Exercise prompt
Scan the data below for the string "else". Copy every line where it appears.

--- START ---

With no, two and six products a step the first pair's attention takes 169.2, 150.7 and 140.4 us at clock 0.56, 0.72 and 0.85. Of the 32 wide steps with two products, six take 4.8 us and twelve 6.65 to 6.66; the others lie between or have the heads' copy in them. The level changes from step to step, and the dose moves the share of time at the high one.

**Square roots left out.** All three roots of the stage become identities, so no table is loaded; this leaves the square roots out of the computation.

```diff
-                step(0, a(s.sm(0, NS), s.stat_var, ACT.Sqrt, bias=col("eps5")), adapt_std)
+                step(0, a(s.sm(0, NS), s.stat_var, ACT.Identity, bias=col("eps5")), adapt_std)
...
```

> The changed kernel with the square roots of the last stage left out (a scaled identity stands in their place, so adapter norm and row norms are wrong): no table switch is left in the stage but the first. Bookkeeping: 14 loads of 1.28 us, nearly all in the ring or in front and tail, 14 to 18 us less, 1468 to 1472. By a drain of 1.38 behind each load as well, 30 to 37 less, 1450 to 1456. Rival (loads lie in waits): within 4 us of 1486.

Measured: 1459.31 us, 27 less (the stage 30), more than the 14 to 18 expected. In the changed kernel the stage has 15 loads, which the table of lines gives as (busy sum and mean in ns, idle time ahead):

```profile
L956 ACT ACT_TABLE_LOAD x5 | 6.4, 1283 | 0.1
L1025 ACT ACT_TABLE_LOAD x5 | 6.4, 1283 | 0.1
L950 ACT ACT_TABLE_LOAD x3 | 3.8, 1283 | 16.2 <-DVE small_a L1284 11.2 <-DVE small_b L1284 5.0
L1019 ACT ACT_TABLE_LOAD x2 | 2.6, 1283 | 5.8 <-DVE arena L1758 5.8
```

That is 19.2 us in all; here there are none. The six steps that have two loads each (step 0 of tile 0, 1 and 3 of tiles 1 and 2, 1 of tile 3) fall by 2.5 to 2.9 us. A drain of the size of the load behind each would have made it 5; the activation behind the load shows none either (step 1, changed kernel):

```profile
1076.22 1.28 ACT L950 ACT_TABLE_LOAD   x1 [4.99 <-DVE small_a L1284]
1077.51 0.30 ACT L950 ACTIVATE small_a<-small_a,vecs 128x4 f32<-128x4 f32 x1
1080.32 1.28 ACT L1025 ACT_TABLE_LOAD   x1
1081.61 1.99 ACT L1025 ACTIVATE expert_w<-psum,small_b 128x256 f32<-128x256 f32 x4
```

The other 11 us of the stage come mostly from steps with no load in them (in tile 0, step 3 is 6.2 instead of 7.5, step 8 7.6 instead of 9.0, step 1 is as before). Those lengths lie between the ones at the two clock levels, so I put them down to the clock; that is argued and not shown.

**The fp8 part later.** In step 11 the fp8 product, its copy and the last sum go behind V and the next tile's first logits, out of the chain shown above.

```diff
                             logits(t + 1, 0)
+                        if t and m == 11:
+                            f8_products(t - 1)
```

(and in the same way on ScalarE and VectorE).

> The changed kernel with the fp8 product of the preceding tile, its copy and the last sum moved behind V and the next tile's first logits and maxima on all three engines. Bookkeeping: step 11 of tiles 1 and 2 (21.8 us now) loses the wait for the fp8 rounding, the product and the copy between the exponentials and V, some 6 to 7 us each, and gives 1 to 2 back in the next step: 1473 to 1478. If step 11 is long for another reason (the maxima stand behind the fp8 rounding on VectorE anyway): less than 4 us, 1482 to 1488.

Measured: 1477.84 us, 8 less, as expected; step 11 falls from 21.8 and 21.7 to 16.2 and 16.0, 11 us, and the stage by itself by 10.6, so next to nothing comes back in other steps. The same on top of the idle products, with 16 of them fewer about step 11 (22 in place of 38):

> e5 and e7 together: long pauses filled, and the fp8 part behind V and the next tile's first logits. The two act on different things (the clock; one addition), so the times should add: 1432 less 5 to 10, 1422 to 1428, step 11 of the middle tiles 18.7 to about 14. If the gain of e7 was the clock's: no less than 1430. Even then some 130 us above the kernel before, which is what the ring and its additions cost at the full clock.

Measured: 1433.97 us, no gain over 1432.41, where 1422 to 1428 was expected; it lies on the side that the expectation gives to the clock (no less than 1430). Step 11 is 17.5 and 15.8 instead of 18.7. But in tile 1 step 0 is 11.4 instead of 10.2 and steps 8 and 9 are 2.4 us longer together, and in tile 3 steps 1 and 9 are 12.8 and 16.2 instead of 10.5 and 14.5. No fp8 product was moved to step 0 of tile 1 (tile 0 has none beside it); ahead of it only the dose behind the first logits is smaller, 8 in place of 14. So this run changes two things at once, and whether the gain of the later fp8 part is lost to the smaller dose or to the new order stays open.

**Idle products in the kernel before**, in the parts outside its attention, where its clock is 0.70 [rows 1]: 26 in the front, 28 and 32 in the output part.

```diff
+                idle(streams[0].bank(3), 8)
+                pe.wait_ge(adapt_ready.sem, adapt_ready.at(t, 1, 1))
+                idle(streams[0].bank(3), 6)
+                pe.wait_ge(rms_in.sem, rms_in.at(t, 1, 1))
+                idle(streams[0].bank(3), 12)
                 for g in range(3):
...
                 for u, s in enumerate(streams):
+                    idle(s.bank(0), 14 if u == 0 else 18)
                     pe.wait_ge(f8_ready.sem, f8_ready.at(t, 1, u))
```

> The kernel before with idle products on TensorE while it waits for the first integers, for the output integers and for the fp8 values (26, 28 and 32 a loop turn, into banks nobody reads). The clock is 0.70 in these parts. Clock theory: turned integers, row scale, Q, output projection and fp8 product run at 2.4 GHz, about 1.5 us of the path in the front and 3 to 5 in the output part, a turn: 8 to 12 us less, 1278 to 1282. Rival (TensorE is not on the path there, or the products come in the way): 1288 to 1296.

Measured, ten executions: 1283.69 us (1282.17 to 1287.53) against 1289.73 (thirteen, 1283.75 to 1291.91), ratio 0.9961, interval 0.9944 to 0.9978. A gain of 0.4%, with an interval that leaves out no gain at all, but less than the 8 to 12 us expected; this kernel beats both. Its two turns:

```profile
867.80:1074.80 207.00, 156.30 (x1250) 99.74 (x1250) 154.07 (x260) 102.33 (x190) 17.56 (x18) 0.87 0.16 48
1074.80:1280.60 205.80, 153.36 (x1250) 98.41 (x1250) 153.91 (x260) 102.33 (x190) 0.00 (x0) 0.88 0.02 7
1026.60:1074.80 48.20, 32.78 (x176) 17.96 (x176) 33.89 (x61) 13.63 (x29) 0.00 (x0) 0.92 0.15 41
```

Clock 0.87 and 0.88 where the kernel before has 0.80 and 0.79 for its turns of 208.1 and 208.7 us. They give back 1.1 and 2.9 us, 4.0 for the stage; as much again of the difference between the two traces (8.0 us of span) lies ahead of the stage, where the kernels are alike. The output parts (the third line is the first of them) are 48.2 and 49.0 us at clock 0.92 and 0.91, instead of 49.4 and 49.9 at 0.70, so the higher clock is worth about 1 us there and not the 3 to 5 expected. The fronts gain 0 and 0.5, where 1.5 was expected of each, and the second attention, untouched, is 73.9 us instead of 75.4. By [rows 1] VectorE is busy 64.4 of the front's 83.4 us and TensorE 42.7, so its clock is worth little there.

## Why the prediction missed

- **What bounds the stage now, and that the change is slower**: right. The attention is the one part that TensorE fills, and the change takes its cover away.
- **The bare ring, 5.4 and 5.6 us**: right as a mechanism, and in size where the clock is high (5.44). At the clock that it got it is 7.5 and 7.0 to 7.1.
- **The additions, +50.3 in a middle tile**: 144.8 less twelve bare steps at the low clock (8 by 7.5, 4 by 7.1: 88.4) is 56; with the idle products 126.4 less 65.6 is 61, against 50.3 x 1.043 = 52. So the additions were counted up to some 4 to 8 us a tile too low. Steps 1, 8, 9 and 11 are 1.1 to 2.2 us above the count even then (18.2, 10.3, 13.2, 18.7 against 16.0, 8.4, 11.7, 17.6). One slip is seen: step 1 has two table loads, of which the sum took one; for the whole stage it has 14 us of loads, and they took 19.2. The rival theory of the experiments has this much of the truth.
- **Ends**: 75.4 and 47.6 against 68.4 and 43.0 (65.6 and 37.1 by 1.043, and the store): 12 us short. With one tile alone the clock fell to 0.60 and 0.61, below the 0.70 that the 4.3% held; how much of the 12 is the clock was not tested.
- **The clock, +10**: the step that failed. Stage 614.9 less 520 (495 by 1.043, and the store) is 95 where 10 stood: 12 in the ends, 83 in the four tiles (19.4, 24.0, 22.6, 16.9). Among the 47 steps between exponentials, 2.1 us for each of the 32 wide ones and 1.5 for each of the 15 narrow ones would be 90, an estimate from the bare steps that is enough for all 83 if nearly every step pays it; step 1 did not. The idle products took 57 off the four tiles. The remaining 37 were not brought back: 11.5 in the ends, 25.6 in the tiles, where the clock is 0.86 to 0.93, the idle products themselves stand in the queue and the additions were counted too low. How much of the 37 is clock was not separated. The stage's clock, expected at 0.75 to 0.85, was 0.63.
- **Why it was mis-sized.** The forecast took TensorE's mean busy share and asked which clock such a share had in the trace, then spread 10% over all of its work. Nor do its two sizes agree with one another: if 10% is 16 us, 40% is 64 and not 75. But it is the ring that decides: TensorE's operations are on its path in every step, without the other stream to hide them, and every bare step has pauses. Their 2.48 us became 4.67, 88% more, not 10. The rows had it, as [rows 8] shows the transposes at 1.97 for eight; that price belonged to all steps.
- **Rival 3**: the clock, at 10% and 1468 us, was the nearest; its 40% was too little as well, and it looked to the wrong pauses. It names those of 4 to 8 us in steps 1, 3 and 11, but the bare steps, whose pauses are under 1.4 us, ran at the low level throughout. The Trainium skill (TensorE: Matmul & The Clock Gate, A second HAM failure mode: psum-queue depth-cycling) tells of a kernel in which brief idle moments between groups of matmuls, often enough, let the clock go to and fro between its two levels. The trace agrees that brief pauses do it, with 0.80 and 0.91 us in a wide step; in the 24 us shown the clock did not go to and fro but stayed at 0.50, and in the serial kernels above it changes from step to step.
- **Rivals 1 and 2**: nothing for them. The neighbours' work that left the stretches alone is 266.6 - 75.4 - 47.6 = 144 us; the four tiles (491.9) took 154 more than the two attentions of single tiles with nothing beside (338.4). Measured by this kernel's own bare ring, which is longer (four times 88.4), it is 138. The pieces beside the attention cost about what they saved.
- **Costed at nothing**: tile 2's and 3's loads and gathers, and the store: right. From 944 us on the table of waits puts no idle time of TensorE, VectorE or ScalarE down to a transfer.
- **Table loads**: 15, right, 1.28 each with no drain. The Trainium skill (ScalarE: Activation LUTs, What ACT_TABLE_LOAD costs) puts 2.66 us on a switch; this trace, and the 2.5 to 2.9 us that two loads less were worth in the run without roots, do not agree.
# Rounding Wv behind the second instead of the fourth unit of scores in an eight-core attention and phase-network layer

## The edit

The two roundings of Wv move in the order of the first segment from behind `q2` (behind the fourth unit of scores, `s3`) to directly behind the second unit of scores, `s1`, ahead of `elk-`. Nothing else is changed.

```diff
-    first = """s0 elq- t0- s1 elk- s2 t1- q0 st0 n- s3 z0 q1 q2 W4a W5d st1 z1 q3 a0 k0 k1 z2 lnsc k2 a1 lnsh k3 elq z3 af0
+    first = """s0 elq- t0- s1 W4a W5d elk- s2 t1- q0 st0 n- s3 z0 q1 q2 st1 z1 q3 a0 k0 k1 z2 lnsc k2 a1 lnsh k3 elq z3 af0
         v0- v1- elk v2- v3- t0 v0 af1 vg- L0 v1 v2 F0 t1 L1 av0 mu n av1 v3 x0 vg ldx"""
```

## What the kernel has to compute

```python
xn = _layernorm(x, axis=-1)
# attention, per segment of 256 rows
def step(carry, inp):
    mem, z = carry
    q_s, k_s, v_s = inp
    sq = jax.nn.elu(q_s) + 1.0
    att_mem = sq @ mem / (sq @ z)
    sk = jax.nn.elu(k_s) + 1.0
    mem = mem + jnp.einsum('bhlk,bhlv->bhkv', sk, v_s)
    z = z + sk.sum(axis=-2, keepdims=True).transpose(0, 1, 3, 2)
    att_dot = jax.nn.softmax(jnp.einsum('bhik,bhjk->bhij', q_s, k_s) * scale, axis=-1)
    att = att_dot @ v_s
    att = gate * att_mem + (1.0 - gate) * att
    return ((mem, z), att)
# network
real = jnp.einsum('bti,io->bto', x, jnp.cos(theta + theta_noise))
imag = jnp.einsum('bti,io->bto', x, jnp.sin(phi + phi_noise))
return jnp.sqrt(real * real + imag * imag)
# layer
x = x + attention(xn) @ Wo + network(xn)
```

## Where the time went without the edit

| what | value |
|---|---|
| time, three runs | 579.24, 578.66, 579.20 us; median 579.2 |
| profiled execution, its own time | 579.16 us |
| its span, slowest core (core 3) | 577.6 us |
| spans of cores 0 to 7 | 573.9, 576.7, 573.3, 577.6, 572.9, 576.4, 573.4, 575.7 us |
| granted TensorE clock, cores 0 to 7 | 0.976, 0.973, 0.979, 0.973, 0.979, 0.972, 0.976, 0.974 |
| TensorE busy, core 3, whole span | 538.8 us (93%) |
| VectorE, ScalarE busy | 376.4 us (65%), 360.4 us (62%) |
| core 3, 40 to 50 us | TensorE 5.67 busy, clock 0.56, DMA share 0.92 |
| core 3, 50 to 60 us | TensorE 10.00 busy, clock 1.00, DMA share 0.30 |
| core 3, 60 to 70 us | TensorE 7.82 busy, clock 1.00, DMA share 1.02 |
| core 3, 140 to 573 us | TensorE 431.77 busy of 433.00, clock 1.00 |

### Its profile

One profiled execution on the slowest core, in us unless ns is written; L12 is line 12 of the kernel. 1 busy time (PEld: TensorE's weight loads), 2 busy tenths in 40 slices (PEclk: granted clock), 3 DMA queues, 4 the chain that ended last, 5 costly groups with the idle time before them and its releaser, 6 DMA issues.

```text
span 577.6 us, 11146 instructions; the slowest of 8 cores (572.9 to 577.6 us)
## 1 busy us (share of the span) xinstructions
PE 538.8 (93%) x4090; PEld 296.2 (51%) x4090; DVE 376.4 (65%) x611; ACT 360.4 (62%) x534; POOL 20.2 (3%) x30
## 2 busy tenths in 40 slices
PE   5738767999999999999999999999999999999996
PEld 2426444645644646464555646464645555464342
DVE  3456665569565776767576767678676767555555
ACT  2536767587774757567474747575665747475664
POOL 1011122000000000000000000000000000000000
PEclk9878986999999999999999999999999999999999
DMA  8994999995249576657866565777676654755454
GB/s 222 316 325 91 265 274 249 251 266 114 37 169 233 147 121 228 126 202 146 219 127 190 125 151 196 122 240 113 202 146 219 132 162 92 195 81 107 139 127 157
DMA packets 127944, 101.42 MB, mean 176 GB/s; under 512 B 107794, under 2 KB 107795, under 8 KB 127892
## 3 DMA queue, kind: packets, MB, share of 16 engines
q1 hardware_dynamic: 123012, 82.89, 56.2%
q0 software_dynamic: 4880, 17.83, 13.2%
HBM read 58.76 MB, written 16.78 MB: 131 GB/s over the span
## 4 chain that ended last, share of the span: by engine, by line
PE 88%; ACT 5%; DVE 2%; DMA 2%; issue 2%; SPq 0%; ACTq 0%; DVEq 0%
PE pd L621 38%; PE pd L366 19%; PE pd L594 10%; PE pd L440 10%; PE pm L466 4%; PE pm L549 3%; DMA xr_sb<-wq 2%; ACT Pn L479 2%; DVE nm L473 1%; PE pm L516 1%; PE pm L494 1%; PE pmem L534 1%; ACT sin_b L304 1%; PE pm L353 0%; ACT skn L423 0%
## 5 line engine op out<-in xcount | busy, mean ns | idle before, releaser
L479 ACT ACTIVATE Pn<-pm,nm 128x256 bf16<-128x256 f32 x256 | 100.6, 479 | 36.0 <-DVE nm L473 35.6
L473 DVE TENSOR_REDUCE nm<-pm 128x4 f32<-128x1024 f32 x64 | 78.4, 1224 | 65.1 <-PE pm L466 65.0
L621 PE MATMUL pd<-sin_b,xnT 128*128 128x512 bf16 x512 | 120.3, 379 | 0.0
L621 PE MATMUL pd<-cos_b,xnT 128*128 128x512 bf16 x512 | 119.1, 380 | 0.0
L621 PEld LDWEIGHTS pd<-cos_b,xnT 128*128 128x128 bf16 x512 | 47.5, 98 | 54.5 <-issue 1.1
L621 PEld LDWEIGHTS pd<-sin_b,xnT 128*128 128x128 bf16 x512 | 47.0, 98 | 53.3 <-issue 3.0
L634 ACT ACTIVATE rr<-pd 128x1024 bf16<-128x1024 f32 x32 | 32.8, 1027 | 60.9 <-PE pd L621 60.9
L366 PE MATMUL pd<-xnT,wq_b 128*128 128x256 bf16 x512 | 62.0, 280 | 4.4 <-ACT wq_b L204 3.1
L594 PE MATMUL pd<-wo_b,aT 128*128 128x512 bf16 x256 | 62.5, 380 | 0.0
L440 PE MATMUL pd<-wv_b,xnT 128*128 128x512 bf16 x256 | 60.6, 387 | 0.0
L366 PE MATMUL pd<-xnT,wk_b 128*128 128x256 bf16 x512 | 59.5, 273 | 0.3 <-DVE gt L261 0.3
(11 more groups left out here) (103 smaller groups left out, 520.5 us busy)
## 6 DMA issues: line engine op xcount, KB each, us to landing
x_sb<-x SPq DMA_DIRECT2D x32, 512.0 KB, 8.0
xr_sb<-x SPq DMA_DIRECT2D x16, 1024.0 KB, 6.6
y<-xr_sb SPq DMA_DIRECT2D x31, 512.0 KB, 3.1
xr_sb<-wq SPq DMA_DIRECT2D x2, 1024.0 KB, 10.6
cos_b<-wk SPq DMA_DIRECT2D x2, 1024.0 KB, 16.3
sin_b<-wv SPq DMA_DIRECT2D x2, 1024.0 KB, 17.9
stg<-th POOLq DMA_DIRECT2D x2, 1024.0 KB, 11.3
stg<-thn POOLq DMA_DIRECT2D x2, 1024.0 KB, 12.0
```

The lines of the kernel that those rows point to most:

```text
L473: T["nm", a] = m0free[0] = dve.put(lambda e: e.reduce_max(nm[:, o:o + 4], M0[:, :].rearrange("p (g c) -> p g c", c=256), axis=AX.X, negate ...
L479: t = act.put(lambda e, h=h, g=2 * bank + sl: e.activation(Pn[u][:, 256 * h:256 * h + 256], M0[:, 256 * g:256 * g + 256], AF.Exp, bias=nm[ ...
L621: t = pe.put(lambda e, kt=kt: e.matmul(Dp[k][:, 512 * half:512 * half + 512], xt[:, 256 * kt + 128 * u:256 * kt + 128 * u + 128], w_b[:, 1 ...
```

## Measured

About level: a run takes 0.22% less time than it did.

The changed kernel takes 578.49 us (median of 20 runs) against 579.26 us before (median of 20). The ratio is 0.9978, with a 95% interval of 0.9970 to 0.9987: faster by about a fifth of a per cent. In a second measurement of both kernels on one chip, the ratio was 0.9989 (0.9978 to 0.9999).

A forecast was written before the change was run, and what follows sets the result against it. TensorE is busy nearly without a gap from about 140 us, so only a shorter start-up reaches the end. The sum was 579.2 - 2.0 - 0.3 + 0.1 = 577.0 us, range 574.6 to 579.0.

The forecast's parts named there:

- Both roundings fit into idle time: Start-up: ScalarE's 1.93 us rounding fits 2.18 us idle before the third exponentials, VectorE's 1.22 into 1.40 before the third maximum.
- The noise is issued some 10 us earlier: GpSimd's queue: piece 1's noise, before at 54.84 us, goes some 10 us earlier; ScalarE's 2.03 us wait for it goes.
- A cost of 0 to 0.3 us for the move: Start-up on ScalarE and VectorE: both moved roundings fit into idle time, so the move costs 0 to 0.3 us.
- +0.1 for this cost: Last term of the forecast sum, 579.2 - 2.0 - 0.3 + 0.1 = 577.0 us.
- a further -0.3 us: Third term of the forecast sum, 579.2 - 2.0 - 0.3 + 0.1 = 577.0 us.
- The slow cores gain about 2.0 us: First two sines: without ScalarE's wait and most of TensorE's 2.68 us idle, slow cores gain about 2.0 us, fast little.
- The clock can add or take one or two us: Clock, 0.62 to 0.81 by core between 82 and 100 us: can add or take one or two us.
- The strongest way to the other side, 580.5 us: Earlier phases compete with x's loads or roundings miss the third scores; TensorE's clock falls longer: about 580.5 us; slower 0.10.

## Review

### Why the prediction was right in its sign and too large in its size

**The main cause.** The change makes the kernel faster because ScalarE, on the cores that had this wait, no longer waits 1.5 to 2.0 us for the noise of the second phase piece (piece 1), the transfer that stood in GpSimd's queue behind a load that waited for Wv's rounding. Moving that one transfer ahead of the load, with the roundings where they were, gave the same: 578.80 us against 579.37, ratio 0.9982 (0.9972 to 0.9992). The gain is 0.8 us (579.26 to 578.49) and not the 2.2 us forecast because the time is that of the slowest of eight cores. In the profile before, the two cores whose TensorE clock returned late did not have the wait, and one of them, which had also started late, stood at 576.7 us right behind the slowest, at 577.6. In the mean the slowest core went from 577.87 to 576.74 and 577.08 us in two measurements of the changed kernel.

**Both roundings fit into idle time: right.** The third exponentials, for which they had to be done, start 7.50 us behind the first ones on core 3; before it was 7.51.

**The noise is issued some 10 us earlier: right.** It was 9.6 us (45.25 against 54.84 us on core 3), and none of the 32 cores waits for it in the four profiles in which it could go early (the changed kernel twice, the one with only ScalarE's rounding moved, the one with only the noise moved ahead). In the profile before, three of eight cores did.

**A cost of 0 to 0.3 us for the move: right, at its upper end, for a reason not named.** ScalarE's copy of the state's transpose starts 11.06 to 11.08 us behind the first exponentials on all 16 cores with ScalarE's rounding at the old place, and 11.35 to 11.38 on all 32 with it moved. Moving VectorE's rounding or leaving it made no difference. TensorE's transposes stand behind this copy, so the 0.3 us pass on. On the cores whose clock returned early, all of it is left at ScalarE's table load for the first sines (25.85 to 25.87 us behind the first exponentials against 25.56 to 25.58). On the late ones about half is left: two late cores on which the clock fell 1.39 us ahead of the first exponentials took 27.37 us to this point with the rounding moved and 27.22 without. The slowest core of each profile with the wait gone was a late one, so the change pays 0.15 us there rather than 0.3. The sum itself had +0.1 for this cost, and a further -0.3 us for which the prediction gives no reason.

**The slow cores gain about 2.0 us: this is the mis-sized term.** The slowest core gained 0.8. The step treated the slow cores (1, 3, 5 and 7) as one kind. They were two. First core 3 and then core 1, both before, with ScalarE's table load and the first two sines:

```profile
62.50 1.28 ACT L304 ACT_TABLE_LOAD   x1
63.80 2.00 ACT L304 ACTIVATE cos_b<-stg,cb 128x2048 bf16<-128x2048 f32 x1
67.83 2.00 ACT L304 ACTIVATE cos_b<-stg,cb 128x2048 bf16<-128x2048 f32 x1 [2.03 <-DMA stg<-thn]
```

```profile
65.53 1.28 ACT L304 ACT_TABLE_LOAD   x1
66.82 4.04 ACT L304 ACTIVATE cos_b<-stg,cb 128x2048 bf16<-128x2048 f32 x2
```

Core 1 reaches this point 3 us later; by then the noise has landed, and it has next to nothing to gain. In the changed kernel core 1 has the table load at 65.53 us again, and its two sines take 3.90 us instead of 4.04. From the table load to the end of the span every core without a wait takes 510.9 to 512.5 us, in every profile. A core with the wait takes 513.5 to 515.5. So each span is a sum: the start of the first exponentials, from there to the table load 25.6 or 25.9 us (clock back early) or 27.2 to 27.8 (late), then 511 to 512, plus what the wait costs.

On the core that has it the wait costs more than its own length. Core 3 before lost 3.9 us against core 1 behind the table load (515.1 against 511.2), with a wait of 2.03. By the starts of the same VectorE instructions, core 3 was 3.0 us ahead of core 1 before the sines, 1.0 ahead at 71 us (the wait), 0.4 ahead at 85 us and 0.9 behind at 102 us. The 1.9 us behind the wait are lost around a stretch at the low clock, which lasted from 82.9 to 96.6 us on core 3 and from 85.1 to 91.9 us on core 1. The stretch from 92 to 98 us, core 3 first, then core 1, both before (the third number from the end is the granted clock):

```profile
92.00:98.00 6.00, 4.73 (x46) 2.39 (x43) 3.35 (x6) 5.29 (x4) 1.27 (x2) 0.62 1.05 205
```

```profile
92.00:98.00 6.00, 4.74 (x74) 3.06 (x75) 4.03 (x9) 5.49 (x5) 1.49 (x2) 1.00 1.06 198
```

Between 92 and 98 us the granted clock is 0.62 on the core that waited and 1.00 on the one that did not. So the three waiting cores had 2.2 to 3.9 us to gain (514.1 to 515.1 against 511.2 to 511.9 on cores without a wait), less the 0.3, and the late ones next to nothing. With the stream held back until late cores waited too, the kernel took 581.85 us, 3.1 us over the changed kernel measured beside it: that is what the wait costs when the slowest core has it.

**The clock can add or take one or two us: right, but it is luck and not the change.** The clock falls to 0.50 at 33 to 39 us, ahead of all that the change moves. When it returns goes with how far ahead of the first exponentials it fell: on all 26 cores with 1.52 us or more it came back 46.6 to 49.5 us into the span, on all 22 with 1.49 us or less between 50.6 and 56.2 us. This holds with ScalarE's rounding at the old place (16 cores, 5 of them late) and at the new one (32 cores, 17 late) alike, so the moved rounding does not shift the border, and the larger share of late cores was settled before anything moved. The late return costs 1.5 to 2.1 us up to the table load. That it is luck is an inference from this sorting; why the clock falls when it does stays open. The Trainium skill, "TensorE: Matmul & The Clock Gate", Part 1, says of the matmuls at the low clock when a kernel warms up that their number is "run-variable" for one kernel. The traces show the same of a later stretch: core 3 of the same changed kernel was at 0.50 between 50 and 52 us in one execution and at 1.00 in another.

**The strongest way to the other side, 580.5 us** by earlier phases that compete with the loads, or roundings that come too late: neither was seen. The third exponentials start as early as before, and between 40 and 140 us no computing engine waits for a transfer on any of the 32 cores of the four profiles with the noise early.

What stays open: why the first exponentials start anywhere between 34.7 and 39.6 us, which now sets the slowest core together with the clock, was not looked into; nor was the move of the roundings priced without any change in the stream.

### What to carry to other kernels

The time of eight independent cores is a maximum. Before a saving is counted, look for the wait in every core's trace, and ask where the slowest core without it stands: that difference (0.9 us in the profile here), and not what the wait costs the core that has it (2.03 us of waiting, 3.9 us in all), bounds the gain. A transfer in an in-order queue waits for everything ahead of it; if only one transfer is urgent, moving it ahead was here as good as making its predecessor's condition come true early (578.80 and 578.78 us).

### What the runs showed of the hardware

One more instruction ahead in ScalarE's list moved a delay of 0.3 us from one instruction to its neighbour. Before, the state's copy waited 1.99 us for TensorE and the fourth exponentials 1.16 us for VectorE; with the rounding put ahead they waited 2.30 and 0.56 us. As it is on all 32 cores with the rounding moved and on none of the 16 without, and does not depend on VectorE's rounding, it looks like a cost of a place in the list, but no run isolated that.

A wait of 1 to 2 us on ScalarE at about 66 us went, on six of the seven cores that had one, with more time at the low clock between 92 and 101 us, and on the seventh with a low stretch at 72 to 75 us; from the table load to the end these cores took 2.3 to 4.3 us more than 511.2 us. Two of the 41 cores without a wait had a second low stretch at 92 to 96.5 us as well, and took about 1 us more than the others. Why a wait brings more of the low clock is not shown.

--- END ---

Solved problem
+                    idle(s.bank(0), 14 if u == 0 else 18)
The two roundings of Wv move in the order of the first segment from behind `q2` (behind the fourth unit of scores, `s3`) to directly behind the second unit of scores, `s1`, ahead of `elk-`. Nothing else is changed.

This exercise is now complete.